- DVD cover
- Directed by: John Carney
- Written by: John Carney Daniel James
- Produced by: Ed Guiney Arthur Lappin Jim Sheridan
- Starring: Cillian Murphy Tricia Vessey Jonathan Jackson Stephen Rea
- Cinematography: Eric Edwards
- Music by: John Carney
- Production company: Hell's Kitchen Productions
- Distributed by: Universal Pictures (through United International Pictures)
- Release date: 21 September 2001;
- Running time: 85 minutes
- Country: Ireland
- Languages: English Gaelic
- Budget: $7 million

= On the Edge (2001 theatrical film) =

2001 film by John Carney

On the Edge is a 2001 Irish drama film directed by John Carney, who co-wrote it with Daniel James. The film stars Cillian Murphy, Tricia Vessey, Jonathan Jackson and Stephen Rea. It follows a suicidal young man and his stay in a Dublin psychiatric hospital where he meets new friends who greatly influence his life.

==Plot==
Jonathan Breech is 19 when his father drinks himself to death. After a night with a gram of cocaine, another man's girlfriend and an already stolen convertible, he goes to his older brother Mikey's house at five in the morning to get his father's ashes. With the urn in the back seat he then goes on a suicidal drive.

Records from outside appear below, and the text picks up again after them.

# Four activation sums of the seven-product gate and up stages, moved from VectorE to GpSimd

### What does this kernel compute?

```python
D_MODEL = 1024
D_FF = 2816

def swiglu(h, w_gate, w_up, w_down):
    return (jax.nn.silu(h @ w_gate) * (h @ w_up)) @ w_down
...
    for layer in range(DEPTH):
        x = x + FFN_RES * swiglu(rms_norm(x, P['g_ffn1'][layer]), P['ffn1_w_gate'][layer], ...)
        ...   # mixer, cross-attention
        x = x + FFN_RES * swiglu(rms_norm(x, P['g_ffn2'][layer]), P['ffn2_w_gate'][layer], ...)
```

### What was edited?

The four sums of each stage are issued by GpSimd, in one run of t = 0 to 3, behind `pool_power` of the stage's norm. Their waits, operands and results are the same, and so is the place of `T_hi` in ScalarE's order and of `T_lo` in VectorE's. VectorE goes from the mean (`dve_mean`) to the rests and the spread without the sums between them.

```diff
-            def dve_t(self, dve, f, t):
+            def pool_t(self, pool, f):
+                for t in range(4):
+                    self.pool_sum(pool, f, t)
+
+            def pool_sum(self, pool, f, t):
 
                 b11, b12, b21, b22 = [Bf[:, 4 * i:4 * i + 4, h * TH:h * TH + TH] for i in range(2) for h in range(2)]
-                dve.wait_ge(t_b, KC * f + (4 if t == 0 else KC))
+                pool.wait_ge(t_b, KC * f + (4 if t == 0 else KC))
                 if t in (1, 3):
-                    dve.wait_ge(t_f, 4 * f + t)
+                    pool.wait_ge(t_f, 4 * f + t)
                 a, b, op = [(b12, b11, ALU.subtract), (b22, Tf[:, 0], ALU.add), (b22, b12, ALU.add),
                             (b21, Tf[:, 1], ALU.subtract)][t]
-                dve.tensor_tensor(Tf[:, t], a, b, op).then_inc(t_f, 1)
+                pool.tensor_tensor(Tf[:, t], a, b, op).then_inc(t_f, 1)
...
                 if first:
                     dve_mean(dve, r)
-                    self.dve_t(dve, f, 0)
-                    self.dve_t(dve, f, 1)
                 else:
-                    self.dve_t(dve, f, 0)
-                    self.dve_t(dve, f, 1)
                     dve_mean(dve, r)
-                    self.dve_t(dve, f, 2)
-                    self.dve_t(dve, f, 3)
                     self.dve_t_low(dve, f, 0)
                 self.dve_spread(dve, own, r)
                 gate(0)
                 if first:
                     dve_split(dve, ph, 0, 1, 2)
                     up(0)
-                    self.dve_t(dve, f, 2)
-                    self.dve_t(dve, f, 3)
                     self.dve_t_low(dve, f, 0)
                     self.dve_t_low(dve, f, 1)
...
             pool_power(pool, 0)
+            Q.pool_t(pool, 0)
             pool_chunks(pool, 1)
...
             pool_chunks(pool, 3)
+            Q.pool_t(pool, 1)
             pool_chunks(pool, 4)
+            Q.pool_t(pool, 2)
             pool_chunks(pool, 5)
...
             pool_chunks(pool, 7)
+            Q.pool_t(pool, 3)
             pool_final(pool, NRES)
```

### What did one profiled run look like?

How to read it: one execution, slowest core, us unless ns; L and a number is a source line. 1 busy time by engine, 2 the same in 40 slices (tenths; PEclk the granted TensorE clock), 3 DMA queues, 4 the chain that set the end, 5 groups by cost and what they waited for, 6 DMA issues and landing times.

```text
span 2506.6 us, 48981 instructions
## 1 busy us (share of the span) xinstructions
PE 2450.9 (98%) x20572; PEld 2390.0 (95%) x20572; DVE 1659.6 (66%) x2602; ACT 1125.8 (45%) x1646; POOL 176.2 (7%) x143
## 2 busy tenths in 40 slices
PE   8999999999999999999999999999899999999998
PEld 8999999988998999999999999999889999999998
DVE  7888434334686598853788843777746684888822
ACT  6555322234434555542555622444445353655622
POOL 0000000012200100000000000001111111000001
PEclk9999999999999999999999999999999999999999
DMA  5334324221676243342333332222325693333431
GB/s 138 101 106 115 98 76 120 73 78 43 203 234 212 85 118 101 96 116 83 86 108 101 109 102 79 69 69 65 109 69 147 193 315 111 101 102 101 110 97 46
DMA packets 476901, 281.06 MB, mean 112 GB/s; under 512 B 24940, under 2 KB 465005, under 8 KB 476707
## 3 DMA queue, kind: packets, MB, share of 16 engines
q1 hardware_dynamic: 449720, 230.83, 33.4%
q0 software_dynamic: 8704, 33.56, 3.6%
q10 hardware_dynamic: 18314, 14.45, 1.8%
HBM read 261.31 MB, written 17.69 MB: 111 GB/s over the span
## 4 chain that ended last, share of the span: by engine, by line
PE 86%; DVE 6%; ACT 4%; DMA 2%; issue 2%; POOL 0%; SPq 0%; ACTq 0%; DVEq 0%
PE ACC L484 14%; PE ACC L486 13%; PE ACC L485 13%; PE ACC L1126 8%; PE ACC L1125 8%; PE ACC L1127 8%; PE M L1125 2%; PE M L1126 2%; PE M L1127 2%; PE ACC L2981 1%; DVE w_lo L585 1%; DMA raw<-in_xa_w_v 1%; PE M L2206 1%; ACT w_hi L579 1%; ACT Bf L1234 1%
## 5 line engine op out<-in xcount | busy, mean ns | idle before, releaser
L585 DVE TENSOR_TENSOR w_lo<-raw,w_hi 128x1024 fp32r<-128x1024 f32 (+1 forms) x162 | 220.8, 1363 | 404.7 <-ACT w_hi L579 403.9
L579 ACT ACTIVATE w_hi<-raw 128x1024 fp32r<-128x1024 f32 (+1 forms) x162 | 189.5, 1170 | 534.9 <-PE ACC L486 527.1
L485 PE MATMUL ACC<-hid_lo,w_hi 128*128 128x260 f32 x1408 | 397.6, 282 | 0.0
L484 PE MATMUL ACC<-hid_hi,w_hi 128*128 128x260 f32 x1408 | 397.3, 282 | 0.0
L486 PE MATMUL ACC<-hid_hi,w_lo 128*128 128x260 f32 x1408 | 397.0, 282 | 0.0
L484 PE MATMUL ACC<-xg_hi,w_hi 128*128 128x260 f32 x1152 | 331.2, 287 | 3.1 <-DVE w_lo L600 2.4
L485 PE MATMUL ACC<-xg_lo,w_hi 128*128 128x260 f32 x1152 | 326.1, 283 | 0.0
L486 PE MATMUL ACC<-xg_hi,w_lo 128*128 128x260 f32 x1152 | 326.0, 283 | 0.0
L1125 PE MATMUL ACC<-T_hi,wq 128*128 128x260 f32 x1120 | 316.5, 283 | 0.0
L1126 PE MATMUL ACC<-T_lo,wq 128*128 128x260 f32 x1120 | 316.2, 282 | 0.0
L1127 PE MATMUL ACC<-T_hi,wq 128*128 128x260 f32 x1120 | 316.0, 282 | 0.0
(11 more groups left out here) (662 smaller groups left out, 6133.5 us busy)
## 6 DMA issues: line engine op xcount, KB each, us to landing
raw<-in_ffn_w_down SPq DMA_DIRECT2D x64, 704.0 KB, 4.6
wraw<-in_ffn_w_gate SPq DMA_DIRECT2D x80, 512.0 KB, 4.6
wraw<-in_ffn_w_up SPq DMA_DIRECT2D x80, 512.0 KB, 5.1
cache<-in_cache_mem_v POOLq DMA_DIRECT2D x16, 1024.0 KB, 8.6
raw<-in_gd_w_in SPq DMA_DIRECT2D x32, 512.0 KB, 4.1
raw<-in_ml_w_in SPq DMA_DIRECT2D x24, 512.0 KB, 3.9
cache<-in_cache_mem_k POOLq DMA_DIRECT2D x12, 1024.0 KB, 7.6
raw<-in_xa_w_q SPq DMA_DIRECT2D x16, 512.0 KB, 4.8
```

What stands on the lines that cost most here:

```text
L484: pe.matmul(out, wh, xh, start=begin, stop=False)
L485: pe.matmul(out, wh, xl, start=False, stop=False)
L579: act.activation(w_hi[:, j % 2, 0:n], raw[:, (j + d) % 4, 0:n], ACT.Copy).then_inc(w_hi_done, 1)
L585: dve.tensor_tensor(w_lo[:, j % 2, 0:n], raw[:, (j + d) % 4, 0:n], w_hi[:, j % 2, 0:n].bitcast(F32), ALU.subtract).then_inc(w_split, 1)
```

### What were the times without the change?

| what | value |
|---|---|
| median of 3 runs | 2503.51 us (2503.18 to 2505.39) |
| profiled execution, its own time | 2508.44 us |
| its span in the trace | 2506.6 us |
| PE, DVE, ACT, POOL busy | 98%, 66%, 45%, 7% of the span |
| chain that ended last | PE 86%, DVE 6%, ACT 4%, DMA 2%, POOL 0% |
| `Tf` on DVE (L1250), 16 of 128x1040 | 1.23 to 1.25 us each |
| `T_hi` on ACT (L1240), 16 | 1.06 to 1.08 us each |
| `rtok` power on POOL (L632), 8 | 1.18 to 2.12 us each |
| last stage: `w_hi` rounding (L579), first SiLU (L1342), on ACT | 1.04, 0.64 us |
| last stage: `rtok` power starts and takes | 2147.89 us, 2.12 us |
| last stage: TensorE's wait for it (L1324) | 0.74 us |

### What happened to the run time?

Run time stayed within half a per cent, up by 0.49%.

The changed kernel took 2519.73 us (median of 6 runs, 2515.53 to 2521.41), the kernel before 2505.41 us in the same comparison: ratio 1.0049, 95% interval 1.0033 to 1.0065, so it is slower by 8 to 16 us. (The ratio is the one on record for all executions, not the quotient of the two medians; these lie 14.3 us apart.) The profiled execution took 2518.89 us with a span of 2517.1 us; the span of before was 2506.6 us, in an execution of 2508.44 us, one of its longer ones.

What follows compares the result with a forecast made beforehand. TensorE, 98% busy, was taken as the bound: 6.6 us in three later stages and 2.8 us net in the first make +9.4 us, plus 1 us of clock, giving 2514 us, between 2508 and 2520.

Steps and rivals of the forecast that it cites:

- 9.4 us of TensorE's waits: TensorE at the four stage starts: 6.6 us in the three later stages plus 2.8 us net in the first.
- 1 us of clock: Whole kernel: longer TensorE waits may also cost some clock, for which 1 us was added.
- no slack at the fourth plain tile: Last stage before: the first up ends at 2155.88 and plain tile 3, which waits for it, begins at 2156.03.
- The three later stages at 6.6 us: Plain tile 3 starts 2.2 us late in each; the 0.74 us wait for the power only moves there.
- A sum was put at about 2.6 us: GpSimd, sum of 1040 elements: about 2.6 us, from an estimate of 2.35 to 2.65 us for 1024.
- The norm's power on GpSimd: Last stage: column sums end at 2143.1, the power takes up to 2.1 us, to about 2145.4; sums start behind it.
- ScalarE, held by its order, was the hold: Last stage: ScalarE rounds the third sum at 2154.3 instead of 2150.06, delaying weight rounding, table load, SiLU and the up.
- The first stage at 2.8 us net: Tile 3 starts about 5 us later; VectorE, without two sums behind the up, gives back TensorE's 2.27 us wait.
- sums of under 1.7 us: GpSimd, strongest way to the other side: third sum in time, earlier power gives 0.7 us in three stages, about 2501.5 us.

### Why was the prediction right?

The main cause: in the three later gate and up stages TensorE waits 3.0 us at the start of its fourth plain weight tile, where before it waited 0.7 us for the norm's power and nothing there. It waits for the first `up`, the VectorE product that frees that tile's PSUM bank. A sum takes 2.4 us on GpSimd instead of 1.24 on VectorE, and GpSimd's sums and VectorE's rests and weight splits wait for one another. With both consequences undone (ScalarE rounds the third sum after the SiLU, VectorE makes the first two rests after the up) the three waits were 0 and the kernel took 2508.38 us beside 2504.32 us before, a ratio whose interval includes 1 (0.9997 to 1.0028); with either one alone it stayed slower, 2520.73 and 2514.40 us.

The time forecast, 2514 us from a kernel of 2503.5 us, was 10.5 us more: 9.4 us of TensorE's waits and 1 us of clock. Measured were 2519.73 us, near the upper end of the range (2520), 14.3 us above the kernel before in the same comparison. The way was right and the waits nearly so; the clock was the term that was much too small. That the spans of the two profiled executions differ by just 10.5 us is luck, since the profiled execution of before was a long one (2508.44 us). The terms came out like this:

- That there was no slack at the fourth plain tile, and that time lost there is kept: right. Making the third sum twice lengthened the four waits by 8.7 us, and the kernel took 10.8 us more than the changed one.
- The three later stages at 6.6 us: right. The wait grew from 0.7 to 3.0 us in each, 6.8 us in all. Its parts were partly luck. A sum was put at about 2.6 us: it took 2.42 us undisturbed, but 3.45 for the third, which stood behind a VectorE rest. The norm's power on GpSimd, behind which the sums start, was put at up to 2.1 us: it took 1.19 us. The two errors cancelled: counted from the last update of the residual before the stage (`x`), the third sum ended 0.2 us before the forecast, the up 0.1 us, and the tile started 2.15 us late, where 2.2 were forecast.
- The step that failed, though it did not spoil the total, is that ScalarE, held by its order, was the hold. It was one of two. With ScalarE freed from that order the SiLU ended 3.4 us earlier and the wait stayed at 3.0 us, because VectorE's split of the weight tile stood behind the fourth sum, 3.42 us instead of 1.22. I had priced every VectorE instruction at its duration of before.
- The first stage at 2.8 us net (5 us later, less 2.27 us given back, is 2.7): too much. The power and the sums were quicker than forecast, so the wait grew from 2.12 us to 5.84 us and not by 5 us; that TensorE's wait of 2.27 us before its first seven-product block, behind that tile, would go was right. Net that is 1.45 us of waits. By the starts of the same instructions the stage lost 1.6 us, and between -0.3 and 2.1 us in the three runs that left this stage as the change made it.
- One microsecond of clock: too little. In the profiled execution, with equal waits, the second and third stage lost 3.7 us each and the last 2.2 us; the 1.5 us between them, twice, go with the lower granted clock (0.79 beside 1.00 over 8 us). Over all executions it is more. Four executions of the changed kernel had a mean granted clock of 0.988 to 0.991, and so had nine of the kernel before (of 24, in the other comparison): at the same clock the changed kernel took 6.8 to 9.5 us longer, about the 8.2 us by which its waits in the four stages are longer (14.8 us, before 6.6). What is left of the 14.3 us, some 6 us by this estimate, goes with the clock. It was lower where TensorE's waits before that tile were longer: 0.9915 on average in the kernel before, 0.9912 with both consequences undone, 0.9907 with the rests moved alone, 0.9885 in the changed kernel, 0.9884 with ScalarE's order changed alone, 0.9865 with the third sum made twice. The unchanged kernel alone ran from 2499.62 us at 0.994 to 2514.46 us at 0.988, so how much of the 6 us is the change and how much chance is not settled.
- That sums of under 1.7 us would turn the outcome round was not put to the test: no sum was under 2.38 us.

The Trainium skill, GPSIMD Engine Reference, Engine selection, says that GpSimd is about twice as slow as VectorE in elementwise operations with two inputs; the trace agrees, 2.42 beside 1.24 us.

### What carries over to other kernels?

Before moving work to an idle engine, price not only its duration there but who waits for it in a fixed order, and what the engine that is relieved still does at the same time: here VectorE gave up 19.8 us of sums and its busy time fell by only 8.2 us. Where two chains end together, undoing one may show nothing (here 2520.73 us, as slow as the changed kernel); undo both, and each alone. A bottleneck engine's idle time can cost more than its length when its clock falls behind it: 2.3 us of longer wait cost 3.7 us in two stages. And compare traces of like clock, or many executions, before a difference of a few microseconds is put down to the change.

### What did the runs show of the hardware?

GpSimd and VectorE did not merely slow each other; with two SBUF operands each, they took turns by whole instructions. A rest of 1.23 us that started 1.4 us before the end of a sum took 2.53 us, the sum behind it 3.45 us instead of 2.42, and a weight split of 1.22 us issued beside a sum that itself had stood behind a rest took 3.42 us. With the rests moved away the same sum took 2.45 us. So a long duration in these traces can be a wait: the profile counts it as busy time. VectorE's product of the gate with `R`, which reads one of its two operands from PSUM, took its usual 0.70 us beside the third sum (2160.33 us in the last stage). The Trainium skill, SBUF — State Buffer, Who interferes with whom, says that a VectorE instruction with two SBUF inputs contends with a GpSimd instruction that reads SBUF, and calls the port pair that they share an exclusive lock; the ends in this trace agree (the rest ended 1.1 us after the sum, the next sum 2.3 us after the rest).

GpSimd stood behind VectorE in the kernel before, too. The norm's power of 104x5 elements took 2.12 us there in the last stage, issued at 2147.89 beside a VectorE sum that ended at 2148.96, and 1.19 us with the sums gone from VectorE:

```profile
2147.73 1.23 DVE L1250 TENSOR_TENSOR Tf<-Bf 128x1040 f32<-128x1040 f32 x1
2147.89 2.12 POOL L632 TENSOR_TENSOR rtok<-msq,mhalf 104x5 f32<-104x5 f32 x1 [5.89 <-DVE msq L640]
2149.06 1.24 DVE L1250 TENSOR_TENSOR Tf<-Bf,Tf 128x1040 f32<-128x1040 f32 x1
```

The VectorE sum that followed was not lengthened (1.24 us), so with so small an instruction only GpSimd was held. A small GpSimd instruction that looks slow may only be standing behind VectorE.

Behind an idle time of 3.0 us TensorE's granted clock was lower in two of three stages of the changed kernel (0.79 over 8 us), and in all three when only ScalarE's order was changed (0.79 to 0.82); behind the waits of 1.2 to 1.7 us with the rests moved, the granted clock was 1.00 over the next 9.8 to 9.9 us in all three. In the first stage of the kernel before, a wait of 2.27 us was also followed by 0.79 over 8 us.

After waking up in a hospital he is given a choice: prison for the stolen car or a mental institution. He chooses the latter. His room there is small and very near bare. Wednesdays are visiting days, when his brother can come. The recreation room has a TV, cards and velcro-tipped throwing darts. Since he is an inpatient he is forced to only wear pyjamas as per the health board rules.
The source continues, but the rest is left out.